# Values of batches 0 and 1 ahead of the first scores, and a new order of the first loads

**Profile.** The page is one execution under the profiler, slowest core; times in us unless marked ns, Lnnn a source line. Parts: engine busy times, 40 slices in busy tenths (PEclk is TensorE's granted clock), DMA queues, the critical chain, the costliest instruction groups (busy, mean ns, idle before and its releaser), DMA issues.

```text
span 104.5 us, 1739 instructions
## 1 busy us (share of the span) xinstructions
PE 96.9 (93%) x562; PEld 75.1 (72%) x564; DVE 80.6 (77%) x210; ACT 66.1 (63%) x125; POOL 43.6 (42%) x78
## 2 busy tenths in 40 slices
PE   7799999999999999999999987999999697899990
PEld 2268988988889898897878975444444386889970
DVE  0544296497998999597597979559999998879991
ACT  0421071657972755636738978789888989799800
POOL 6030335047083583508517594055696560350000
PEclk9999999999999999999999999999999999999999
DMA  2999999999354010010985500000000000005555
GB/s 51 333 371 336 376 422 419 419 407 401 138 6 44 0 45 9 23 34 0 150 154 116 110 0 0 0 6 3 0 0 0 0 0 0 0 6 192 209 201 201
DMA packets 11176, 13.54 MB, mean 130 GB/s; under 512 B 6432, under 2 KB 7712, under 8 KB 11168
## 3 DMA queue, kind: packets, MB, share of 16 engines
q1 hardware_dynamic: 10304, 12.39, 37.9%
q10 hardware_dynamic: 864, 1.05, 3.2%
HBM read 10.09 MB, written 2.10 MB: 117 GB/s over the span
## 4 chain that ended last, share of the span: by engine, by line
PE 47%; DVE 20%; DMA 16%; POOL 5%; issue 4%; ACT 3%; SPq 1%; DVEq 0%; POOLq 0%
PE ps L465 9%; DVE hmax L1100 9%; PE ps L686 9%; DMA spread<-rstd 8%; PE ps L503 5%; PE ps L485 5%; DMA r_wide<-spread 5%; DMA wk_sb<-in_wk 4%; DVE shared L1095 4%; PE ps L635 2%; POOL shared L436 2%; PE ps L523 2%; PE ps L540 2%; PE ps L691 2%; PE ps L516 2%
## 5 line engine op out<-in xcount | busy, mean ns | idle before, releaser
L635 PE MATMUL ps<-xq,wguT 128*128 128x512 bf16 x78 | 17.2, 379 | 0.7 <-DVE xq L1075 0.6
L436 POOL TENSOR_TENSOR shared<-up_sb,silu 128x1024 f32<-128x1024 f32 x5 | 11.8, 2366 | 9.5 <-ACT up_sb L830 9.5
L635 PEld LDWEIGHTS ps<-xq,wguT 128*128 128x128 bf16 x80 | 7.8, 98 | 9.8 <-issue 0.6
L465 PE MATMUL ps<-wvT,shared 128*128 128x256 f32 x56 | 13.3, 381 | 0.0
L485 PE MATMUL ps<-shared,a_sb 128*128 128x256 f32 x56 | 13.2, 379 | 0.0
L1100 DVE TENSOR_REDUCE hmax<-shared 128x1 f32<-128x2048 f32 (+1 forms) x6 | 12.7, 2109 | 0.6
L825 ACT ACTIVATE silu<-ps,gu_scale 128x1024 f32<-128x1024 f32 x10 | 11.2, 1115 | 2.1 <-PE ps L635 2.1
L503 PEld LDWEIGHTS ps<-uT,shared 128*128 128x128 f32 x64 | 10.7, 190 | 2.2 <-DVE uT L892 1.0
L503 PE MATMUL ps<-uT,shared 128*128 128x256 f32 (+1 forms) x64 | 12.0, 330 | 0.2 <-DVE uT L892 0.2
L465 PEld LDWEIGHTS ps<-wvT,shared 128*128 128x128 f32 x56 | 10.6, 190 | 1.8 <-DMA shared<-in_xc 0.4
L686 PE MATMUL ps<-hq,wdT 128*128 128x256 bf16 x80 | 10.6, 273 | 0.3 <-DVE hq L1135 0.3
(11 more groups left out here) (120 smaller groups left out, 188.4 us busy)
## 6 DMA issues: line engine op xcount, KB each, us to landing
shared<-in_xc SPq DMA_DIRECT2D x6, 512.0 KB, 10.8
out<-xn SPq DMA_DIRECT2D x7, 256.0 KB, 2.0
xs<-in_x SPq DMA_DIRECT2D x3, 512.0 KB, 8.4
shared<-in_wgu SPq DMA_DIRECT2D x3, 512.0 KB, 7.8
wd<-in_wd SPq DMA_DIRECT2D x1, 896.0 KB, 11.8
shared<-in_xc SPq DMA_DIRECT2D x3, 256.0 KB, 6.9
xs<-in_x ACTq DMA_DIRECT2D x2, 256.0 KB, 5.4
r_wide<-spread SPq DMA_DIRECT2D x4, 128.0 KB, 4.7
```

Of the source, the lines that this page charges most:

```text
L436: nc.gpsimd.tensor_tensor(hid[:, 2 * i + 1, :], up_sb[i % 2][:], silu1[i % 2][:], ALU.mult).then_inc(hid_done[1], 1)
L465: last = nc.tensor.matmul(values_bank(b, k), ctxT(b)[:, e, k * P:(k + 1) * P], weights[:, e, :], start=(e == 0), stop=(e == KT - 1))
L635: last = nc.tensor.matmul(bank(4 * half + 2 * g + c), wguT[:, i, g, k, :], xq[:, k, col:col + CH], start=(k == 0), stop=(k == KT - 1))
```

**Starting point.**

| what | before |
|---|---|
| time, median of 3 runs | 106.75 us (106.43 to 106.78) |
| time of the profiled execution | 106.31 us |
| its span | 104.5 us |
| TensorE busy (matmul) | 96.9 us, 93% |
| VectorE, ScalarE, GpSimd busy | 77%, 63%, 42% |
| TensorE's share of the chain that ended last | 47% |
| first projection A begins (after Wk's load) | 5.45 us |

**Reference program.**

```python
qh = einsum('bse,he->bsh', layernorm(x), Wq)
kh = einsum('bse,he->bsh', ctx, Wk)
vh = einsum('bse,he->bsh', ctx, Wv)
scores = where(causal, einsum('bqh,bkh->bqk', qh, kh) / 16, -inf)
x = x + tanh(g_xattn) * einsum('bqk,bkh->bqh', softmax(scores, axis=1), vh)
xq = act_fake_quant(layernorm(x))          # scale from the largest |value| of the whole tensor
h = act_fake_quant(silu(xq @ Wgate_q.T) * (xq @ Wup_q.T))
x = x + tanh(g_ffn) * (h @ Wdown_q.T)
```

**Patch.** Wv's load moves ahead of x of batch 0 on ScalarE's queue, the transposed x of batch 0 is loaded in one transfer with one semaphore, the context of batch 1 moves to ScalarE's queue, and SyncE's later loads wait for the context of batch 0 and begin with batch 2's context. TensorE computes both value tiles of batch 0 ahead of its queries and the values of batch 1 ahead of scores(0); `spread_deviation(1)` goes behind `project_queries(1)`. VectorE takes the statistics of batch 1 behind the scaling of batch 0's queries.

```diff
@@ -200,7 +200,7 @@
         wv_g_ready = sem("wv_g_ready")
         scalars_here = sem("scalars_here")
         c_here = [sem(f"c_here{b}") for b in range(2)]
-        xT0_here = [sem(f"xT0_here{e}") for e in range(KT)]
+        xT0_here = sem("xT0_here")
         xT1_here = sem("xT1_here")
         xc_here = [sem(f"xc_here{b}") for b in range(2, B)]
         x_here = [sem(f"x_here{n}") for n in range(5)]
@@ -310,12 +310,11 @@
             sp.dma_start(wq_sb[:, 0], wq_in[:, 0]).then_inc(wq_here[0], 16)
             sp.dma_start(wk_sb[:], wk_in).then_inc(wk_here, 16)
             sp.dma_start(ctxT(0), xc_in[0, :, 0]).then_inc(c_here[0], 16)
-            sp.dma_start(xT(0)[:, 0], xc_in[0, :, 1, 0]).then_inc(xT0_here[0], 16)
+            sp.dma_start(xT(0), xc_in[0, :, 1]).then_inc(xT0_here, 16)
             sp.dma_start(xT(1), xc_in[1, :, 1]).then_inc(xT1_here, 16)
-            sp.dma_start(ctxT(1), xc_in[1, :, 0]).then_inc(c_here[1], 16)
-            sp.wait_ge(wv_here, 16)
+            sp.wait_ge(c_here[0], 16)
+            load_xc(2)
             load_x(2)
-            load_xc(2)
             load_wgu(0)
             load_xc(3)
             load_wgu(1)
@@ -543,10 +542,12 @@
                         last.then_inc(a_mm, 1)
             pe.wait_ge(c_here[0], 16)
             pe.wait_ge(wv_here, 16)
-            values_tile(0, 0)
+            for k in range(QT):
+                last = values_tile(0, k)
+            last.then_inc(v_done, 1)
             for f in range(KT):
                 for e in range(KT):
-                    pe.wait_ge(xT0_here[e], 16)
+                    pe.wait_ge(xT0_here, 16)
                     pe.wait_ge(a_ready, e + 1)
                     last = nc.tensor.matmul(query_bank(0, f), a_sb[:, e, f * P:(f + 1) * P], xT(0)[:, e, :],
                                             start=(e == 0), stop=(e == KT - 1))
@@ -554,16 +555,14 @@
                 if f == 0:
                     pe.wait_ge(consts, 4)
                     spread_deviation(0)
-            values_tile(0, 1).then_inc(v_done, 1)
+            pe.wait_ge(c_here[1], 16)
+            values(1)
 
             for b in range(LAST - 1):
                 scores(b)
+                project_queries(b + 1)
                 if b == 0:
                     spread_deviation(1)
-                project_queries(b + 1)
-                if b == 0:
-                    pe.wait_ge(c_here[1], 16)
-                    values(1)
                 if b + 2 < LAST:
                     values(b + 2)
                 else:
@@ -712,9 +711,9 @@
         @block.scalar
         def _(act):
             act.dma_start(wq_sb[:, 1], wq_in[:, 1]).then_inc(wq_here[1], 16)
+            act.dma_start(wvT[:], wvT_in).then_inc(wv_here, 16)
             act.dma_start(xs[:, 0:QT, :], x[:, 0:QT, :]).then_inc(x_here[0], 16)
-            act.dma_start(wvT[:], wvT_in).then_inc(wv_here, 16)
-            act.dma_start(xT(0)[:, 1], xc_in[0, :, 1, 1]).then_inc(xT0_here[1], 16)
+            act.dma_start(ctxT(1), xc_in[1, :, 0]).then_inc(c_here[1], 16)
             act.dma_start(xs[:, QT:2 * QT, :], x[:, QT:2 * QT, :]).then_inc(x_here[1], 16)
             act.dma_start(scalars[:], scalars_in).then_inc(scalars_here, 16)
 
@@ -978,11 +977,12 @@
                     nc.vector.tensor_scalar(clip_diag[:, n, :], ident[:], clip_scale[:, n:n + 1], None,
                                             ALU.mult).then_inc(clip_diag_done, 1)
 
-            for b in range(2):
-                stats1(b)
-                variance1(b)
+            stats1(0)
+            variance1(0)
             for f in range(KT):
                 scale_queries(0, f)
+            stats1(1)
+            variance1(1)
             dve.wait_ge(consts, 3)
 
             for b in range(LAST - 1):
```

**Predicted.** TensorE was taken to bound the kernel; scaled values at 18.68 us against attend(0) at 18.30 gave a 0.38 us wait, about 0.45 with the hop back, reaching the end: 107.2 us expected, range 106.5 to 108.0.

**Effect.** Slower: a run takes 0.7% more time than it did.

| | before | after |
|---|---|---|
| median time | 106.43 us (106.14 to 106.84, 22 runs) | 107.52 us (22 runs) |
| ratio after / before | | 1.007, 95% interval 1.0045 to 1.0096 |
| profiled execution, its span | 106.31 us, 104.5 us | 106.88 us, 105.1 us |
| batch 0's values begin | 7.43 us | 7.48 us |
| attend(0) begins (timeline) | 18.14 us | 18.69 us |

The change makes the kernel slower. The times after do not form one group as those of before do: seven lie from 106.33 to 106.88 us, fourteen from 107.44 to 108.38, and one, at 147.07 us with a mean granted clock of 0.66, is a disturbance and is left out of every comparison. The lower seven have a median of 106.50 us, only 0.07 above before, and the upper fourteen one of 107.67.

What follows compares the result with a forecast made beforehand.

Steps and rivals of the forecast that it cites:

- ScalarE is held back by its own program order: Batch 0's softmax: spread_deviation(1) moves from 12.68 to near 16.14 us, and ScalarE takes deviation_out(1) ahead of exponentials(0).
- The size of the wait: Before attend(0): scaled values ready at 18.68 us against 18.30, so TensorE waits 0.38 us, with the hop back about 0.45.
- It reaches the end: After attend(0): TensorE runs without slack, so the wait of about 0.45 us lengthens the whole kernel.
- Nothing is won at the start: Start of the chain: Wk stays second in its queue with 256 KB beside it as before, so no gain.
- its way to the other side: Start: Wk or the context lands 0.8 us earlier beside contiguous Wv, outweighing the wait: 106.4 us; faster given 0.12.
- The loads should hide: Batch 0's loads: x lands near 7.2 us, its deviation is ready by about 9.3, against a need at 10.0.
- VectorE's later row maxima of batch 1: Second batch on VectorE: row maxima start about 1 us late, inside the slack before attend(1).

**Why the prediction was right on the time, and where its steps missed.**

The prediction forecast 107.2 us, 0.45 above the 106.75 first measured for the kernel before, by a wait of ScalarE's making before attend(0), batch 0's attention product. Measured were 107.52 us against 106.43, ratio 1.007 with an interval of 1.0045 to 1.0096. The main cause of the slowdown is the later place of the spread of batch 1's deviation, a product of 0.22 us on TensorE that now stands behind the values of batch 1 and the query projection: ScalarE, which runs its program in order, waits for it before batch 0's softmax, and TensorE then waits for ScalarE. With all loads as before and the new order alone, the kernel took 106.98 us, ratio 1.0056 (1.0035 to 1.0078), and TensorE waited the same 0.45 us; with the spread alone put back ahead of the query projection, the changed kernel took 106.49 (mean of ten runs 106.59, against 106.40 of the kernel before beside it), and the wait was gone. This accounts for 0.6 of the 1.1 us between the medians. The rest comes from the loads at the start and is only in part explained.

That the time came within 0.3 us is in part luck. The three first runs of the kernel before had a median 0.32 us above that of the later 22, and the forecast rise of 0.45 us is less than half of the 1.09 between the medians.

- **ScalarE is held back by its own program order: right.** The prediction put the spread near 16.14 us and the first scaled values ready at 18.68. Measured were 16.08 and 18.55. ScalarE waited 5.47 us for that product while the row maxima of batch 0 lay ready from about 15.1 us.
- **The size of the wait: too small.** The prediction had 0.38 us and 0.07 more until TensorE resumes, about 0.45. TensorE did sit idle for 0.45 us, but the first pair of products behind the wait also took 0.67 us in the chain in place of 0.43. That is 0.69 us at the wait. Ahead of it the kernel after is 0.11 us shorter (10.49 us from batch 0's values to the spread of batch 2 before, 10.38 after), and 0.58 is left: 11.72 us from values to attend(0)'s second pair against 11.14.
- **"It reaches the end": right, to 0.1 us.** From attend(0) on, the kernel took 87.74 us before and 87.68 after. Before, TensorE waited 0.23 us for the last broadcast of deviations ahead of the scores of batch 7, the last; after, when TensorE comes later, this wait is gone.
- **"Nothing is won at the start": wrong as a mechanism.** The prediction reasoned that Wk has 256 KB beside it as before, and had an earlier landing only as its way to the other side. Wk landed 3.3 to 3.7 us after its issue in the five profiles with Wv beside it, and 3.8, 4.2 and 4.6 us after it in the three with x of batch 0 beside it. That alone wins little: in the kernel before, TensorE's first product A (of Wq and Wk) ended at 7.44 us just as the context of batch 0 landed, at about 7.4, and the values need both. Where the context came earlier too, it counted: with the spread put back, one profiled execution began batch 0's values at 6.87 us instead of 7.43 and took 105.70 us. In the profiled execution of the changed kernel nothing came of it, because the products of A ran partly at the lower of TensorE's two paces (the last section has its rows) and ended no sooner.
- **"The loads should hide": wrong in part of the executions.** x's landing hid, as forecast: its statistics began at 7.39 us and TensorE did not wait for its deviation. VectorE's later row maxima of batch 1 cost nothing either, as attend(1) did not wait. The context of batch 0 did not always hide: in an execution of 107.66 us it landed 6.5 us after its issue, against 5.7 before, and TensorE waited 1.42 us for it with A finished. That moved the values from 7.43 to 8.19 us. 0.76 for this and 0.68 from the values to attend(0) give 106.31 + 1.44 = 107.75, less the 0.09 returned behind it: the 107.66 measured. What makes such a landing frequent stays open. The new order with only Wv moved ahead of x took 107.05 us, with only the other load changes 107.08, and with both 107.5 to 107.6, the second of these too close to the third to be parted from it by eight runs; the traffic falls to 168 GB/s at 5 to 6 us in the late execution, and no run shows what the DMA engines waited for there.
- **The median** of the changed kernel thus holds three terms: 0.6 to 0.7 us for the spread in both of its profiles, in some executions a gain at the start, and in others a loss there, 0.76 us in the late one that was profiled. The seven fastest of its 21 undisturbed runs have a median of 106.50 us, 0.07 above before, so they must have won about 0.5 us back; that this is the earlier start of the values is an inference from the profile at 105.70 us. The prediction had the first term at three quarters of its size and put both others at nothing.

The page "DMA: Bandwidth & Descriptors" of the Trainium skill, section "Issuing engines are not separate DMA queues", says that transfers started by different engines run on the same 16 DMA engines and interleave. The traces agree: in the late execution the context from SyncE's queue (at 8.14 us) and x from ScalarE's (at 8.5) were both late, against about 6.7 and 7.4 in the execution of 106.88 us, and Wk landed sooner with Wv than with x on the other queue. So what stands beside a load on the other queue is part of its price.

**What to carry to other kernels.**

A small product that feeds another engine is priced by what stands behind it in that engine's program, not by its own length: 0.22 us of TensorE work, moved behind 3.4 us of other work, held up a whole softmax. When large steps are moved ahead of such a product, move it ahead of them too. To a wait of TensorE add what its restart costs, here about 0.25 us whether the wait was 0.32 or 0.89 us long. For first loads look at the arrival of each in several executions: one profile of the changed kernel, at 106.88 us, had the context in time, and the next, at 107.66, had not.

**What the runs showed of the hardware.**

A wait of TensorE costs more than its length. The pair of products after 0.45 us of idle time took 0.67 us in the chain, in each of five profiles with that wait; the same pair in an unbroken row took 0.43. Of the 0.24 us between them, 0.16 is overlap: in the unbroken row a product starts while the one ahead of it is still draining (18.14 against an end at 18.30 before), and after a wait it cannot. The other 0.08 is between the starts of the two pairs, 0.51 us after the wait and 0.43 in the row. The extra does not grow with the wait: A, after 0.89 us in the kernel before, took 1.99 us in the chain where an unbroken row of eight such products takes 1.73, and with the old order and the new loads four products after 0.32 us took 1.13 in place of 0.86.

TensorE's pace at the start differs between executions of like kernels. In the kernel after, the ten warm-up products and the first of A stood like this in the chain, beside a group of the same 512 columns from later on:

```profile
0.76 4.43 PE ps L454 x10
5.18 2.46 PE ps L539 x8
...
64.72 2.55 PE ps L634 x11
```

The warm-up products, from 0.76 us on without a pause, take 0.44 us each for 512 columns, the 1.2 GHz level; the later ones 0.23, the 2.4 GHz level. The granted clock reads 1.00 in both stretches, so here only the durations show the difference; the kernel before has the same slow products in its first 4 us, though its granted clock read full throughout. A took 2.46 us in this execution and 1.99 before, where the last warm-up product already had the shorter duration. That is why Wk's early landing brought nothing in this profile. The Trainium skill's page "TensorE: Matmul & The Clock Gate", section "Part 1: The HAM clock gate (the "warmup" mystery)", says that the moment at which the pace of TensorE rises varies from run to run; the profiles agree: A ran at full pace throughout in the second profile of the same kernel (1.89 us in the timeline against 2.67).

#####

# [WORK REQUEST]
From the listing above, pick out every line containing "tanh".

# [RESPONSE AREA]
x = x + tanh(g_xattn) * einsum('bqk,bkh->bqh', softmax(scores, axis=1), vh)
x = x + tanh(g_ffn) * (h @ Wdown_q.T)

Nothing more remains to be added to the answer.